Selezione del giusto metodo di trasfezione
Per l'introduzione dei plasmidi lentivirali nelle cellule HEK293T, consigliamo i metodi di precipitazione con fosfato di calcio o di trasfezione con polietilenimina (PEI). Entrambi gli approcci si sono dimostrati molto efficaci nei nostri laboratori: il fosfato di calcio è la scelta tradizionale, mentre la PEI offre un'alternativa più economica senza sacrificare l'efficienza. Il metodo del fosfato di calcio eccelle per il suo impatto delicato sulla vitalità delle cellule, mentre la PEI offre in genere tassi di trasfezione leggermente superiori nelle nostre mani. Per chi si avvicina per la prima volta al metodo PEI, suggeriamo di iniziare con un rapporto DNA:PEI di 1:3, in quanto tende a essere più indulgente nei confronti delle variazioni di tecnica, pur garantendo un'eccellente resa virale.
Tempistica ottimale per la raccolta dei vettori
La tempistica della raccolta dei vettori lentivirali ha un impatto significativo sia sulla resa che sulla qualità. I nostri test approfonditi con le cellule HEK293T dimostrano che un approccio a doppia raccolta massimizza la produzione virale. Raccomandiamo di eseguire il primo raccolto a 48 ore dalla trasfezione, quando la produzione virale ha raggiunto un livello sostanziale ma prima che si verifichi una morte cellulare significativa. Dopo un'attenta raccolta e sostituzione del terreno di coltura, un secondo raccolto a 72 ore dalla trasfezione cattura le particelle virali aggiuntive prodotte durante questo periodo. Questa strategia di raccolta sequenziale aumenta in genere la resa totale del 30-50% rispetto a una singola raccolta, senza compromettere la qualità del vettore. Per le applicazioni sensibili ai tempi, la sola raccolta a 48 ore fornisce generalmente un titolo sufficiente per la maggior parte delle esigenze sperimentali.

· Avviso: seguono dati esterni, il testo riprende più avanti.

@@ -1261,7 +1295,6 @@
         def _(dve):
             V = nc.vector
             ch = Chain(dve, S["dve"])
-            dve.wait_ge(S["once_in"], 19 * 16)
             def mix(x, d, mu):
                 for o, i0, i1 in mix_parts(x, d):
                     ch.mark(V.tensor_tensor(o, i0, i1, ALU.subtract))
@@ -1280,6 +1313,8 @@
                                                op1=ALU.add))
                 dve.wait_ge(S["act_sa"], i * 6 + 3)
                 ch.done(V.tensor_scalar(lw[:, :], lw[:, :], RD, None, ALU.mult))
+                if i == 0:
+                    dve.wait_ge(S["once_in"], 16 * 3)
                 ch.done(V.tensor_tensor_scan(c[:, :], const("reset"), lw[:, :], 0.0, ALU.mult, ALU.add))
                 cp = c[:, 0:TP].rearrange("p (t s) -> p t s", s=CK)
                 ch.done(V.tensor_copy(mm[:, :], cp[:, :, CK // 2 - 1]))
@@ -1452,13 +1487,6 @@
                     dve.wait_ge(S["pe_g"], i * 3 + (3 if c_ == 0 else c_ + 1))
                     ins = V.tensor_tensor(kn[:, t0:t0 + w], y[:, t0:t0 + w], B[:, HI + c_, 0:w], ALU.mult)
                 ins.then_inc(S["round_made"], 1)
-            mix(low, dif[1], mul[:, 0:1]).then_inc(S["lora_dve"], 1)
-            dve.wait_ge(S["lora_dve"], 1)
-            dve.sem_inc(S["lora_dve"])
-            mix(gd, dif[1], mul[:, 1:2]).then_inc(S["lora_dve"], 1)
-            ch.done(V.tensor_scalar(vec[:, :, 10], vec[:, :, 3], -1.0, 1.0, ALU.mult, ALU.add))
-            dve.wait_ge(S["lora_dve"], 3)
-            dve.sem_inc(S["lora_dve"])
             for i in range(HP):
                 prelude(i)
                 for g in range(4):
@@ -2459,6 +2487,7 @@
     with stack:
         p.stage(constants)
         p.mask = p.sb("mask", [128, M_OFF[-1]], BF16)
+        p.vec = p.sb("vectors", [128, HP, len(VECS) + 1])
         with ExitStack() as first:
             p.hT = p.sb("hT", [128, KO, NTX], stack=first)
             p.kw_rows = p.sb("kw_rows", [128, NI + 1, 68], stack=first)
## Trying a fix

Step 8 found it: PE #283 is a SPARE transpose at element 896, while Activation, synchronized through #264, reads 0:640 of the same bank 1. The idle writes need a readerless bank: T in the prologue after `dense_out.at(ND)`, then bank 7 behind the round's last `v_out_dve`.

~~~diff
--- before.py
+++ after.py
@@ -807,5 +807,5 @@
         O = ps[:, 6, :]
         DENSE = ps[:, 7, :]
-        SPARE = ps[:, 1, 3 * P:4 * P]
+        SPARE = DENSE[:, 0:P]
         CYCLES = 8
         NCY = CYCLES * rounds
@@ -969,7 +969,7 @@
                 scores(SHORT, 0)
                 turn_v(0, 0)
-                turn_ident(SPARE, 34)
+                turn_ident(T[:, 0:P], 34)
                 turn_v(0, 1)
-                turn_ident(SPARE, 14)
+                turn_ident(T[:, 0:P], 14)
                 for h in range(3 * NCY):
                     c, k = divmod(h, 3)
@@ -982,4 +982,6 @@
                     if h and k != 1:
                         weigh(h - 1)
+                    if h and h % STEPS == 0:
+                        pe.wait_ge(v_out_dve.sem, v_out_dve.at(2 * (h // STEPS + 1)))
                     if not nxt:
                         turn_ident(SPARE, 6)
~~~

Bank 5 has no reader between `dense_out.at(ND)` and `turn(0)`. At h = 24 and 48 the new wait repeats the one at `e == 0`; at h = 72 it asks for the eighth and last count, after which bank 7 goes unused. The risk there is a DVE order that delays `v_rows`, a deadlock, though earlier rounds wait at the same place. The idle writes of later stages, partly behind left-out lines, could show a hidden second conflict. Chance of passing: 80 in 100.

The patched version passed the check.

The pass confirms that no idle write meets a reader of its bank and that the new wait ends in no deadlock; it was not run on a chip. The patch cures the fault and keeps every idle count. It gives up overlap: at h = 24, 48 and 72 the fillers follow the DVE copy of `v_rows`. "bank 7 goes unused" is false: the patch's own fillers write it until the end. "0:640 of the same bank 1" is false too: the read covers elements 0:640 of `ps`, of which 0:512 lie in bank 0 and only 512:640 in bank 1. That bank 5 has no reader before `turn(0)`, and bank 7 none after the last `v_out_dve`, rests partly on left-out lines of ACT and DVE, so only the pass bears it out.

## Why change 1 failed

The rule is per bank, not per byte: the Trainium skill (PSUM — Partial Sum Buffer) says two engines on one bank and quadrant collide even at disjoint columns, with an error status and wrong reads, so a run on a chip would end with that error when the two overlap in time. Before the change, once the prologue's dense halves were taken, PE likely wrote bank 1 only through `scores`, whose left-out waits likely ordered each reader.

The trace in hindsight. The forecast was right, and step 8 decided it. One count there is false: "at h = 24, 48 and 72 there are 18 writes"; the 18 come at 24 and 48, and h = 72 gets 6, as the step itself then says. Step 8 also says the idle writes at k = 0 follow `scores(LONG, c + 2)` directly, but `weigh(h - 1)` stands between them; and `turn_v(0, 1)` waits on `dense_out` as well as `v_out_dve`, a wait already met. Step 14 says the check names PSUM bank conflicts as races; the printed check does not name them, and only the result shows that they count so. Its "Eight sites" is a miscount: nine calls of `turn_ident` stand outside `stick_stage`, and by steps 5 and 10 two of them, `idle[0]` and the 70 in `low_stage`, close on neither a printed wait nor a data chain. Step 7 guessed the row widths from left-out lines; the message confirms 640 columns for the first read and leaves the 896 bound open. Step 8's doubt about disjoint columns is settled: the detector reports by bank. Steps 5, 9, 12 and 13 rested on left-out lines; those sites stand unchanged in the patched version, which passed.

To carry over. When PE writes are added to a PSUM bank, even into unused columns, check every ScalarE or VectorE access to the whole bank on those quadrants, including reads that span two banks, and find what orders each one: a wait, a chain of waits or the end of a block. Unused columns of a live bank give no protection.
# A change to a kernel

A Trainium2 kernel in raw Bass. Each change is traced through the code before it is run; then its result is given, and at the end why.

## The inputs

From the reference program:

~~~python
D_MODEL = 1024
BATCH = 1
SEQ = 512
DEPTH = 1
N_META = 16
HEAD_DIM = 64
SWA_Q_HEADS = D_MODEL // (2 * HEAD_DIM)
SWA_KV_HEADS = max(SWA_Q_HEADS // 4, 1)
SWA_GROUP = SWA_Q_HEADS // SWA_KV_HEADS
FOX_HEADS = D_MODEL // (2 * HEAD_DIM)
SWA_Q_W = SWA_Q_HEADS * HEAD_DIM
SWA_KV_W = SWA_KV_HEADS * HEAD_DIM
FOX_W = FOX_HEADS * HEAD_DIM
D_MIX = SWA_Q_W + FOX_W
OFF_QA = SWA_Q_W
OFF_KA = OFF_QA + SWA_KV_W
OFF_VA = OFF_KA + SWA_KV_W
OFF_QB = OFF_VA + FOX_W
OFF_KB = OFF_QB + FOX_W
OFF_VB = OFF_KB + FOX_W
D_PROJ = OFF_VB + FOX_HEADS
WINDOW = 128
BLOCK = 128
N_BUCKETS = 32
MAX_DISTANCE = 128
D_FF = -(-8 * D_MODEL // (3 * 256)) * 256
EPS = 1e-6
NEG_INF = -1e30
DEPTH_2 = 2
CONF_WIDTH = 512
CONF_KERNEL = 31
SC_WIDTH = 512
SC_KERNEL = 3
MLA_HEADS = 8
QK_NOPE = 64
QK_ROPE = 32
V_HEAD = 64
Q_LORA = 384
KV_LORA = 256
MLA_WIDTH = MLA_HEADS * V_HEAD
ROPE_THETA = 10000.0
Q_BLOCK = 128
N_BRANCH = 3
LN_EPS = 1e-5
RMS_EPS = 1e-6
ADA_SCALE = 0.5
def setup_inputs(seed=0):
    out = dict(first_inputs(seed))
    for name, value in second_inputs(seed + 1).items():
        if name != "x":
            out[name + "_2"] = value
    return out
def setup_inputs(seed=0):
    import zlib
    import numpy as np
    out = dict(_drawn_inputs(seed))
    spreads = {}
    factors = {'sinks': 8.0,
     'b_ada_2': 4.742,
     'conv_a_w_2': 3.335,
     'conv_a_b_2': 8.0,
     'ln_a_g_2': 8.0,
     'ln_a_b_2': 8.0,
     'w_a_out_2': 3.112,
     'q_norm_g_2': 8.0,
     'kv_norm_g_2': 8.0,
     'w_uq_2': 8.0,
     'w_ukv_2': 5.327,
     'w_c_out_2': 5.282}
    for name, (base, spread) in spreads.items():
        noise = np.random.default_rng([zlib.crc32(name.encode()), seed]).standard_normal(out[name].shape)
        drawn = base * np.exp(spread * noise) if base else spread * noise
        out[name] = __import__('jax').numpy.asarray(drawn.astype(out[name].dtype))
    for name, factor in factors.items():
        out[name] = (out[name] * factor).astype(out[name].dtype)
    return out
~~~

Intervallo di titoli previsti e ottimizzazione della resa
Seguendo il nostro protocollo ottimizzato, le preparazioni lentivirali non concentrate producono in genere titoli compresi tra106 e108 unità di trasduzione per millilitro (TU/mL), a seconda del vettore di trasferimento specifico e del tipo di cellula bersaglio. Per applicazioni che richiedono concentrazioni più elevate, l'ultracentrifugazione o la precipitazione con PEG possono aumentare i titoli di 100-1000 volte. Per massimizzare la resa, si consiglia di integrare il terreno di coltura con butirrato di sodio (10 mM) dopo la trasfezione, che può aumentare la produzione virale inibendo le istone deacetilasi e promuovendo la trascrizione dai promotori virali. Inoltre, l'abbassamento della temperatura di incubazione a 32-34°C durante la fase di raccolta può aumentare ulteriormente i rendimenti rallentando la degradazione virale e mantenendo la produzione. Grazie a queste ottimizzazioni, le nostre cellule HEK293T forniscono costantemente preparazioni virali di alta qualità adatte anche alle applicazioni più impegnative.